Dataset excerpts:
________
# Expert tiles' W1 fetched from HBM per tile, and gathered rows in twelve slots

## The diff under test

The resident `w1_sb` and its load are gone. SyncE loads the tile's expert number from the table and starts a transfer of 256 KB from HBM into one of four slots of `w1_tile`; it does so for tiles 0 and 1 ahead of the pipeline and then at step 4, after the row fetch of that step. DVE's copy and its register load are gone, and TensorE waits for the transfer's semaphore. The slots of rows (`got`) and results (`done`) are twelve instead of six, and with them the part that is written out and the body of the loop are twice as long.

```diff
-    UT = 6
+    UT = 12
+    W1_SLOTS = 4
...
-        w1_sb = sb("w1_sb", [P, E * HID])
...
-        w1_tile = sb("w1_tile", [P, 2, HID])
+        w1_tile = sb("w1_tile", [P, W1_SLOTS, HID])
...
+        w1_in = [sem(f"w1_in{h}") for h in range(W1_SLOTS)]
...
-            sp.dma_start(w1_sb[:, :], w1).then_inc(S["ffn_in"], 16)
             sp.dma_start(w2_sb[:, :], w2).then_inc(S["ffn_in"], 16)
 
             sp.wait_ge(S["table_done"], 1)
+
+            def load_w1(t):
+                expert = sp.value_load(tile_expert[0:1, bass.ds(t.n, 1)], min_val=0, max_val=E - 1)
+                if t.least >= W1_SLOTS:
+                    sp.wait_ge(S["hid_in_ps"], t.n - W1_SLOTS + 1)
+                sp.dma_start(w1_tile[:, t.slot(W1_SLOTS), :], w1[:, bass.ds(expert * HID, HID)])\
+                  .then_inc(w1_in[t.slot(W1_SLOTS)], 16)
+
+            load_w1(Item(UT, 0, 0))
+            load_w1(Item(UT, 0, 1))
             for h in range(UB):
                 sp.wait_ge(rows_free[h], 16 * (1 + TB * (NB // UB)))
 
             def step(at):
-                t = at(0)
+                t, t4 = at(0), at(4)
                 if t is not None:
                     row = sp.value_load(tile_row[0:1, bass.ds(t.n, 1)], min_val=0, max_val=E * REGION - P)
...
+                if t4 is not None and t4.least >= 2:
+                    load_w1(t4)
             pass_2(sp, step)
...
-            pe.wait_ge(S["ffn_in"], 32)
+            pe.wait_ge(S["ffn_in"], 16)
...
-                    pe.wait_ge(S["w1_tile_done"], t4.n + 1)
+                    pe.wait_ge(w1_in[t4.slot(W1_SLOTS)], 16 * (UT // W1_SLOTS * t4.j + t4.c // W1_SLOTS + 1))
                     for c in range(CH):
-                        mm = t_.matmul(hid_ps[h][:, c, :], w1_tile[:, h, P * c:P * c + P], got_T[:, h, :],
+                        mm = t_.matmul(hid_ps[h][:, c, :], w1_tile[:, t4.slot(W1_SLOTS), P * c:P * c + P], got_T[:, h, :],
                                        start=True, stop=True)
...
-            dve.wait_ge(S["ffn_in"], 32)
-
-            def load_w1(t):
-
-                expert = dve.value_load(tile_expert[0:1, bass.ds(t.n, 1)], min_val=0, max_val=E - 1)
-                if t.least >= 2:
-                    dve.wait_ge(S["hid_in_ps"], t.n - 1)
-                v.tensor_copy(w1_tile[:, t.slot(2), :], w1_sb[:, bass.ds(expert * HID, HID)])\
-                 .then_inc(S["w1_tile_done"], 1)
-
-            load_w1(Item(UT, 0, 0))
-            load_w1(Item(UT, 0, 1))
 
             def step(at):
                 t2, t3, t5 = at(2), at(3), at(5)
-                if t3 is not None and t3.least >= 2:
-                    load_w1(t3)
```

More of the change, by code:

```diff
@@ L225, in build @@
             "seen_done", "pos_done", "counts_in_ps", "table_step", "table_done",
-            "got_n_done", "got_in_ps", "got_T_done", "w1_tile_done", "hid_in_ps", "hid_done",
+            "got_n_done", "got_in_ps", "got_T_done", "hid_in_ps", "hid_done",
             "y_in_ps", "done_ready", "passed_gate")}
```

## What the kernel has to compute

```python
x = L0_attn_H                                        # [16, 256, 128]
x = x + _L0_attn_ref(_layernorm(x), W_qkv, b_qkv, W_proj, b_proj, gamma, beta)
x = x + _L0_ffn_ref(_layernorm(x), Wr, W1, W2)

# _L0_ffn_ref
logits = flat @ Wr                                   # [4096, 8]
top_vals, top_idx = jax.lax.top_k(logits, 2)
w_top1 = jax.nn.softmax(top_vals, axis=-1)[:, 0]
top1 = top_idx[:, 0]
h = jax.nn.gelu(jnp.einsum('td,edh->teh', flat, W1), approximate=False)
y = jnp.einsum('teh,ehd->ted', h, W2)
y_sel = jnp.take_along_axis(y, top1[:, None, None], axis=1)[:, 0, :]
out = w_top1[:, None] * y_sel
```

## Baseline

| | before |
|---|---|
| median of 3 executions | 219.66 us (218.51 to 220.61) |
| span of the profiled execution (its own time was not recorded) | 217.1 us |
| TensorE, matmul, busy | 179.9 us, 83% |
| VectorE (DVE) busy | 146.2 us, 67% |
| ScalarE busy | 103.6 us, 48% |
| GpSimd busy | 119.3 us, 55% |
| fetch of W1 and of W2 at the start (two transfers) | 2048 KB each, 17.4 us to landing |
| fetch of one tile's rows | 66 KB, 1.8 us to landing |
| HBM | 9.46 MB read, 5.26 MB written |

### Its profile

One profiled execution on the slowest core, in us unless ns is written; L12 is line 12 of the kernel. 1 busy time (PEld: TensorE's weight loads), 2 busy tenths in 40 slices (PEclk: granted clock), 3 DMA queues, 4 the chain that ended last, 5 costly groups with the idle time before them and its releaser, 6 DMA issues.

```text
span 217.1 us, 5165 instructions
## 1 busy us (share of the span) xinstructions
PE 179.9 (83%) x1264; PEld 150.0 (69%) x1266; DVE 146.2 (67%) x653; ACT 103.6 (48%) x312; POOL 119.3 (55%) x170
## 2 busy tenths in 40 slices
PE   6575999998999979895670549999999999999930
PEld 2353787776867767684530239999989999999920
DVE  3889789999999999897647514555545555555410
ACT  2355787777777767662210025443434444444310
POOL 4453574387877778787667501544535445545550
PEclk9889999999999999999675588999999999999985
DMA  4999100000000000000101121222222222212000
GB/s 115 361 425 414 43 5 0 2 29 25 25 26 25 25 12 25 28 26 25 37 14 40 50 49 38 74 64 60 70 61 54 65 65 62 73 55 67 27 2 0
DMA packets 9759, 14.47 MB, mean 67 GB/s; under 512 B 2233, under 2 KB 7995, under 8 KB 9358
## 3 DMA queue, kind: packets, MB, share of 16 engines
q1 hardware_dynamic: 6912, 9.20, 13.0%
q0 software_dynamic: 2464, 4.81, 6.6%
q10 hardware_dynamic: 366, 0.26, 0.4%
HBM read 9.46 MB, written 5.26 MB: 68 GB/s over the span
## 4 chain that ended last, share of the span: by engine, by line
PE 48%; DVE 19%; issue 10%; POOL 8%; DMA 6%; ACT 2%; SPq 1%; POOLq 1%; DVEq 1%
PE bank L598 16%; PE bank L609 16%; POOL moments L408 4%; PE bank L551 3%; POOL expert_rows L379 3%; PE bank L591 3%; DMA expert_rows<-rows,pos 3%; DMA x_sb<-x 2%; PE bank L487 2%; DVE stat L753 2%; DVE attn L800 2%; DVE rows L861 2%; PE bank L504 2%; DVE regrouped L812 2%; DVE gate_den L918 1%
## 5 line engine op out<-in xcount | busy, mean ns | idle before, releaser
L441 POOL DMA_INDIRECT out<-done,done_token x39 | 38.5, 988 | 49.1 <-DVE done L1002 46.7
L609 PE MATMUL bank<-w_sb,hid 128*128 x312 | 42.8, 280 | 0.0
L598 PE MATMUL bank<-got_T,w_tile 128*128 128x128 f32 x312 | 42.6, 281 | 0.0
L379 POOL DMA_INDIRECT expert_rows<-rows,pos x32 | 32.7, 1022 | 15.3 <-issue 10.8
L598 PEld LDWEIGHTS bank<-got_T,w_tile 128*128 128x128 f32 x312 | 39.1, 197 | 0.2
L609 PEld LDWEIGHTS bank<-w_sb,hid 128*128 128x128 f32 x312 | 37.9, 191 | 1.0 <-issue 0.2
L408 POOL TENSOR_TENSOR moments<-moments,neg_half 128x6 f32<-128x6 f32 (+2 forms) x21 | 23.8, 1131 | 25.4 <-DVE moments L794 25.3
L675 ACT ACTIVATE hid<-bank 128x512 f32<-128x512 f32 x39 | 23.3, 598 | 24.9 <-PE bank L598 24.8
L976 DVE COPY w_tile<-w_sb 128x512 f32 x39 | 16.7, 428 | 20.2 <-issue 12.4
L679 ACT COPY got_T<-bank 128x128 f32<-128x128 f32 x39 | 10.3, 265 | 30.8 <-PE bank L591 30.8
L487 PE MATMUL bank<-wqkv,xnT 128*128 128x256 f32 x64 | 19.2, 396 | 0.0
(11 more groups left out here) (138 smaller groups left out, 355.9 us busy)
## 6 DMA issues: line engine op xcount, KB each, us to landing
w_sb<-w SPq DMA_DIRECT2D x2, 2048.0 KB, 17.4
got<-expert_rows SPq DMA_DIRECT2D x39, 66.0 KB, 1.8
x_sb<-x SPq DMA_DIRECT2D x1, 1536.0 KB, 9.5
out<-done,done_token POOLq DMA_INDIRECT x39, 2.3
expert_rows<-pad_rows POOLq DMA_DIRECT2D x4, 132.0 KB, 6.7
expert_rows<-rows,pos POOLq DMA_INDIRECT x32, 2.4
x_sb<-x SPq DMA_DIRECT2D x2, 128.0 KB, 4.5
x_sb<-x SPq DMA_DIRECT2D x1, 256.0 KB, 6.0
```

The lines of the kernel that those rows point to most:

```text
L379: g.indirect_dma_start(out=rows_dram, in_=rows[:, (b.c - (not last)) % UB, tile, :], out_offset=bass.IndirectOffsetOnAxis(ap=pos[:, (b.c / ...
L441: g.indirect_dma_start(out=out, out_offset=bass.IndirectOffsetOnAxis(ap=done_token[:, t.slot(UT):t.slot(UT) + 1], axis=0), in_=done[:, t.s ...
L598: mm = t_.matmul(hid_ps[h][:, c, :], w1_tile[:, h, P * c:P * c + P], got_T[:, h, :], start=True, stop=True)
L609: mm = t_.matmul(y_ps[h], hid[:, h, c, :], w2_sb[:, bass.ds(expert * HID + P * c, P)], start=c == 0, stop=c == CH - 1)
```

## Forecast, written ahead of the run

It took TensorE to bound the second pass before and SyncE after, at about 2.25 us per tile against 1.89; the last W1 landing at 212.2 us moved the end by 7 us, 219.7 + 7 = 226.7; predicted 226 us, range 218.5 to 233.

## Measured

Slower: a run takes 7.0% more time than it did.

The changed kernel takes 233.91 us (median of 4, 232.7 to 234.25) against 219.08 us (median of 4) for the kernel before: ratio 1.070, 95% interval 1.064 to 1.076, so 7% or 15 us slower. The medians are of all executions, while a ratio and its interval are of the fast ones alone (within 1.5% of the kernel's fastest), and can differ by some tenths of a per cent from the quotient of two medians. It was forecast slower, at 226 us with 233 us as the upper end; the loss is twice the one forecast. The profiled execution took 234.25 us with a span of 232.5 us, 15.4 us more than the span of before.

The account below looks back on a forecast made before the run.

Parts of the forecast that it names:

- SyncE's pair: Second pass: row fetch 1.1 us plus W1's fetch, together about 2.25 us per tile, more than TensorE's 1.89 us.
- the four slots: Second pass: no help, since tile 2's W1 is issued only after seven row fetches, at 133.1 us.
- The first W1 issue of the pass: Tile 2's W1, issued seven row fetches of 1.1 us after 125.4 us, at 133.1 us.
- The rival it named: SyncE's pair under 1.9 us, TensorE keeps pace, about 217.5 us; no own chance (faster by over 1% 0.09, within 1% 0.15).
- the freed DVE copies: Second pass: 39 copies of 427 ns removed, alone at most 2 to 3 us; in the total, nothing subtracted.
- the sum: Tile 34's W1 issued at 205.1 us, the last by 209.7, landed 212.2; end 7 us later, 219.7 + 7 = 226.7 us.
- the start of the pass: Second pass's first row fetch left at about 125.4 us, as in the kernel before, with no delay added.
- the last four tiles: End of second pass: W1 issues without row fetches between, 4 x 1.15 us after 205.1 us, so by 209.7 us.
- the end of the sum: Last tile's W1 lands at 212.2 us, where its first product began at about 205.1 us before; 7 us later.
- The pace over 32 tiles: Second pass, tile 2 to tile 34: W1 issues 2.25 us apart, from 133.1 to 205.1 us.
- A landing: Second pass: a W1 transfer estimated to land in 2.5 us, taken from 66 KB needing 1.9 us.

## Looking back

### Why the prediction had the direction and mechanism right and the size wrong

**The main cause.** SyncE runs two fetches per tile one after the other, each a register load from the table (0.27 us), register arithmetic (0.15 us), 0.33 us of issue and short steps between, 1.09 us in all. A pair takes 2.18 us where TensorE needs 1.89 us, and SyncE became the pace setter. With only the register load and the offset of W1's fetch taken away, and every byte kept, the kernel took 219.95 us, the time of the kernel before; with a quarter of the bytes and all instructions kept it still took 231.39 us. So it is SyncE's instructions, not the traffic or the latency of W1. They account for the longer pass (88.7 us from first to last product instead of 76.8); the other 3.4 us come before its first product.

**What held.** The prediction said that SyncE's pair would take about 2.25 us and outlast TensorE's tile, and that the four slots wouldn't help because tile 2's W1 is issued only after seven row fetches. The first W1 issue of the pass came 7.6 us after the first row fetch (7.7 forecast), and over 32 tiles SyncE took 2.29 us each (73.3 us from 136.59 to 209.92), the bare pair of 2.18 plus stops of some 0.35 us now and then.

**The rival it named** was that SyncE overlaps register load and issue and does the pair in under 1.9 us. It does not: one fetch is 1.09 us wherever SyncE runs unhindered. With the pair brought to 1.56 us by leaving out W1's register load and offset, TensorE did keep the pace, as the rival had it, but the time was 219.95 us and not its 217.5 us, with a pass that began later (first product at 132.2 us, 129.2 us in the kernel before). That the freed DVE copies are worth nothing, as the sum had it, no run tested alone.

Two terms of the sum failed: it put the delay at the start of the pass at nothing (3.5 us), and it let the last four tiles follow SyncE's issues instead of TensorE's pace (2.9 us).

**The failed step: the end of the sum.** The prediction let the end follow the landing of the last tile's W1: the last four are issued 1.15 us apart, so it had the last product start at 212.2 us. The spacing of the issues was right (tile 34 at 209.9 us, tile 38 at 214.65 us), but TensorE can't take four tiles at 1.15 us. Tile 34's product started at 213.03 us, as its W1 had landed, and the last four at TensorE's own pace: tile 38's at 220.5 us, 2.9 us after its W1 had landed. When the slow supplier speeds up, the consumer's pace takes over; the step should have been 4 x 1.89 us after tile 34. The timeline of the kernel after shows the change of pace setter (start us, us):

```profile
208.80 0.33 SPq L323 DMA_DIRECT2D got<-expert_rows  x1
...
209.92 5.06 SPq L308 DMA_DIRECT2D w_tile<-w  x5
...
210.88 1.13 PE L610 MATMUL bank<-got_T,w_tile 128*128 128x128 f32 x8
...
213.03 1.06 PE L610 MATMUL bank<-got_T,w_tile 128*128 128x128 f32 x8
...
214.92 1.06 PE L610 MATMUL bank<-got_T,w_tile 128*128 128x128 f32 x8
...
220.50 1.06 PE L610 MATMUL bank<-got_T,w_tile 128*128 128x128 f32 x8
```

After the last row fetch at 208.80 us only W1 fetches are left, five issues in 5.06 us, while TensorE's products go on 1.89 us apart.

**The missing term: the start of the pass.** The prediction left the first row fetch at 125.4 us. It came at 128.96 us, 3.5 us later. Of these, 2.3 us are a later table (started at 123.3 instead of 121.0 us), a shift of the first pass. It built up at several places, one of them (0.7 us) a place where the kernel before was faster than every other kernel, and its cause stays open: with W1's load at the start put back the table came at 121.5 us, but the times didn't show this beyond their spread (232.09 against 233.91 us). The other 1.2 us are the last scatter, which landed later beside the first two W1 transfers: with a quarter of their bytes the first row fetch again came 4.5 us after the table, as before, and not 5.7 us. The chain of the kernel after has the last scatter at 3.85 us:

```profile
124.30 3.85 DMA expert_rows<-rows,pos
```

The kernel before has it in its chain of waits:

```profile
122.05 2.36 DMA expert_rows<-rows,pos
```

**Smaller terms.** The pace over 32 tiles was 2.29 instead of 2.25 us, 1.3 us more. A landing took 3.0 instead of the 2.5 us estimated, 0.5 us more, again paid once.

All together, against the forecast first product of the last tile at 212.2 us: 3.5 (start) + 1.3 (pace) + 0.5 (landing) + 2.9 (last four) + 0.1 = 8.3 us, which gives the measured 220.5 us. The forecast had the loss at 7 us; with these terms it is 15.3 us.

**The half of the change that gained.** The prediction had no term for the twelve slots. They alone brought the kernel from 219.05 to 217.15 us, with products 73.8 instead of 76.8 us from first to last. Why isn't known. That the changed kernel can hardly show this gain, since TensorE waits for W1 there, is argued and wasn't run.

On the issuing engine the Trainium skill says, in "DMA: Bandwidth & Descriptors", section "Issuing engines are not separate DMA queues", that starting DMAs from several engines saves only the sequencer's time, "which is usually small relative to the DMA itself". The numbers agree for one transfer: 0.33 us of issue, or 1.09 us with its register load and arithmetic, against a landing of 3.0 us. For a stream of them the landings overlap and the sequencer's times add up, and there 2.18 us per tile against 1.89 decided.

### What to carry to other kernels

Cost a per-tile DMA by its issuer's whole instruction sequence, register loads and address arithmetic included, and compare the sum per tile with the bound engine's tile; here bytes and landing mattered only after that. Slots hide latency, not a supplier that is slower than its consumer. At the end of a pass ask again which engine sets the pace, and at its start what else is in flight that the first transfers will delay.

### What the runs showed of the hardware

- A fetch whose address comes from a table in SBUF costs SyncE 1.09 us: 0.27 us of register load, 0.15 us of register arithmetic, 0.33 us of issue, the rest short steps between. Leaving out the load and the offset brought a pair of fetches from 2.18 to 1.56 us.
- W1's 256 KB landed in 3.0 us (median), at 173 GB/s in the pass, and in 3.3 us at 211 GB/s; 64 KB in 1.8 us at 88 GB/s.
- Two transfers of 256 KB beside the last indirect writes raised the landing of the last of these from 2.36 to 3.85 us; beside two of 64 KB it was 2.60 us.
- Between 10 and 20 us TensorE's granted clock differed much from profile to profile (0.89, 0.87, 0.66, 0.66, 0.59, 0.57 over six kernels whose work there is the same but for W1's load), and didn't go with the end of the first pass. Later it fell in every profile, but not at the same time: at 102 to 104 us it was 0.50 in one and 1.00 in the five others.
________
Task description -> For every line of the records with the string "does", add one to a tally; give the final tally alone.

Written answer -> 2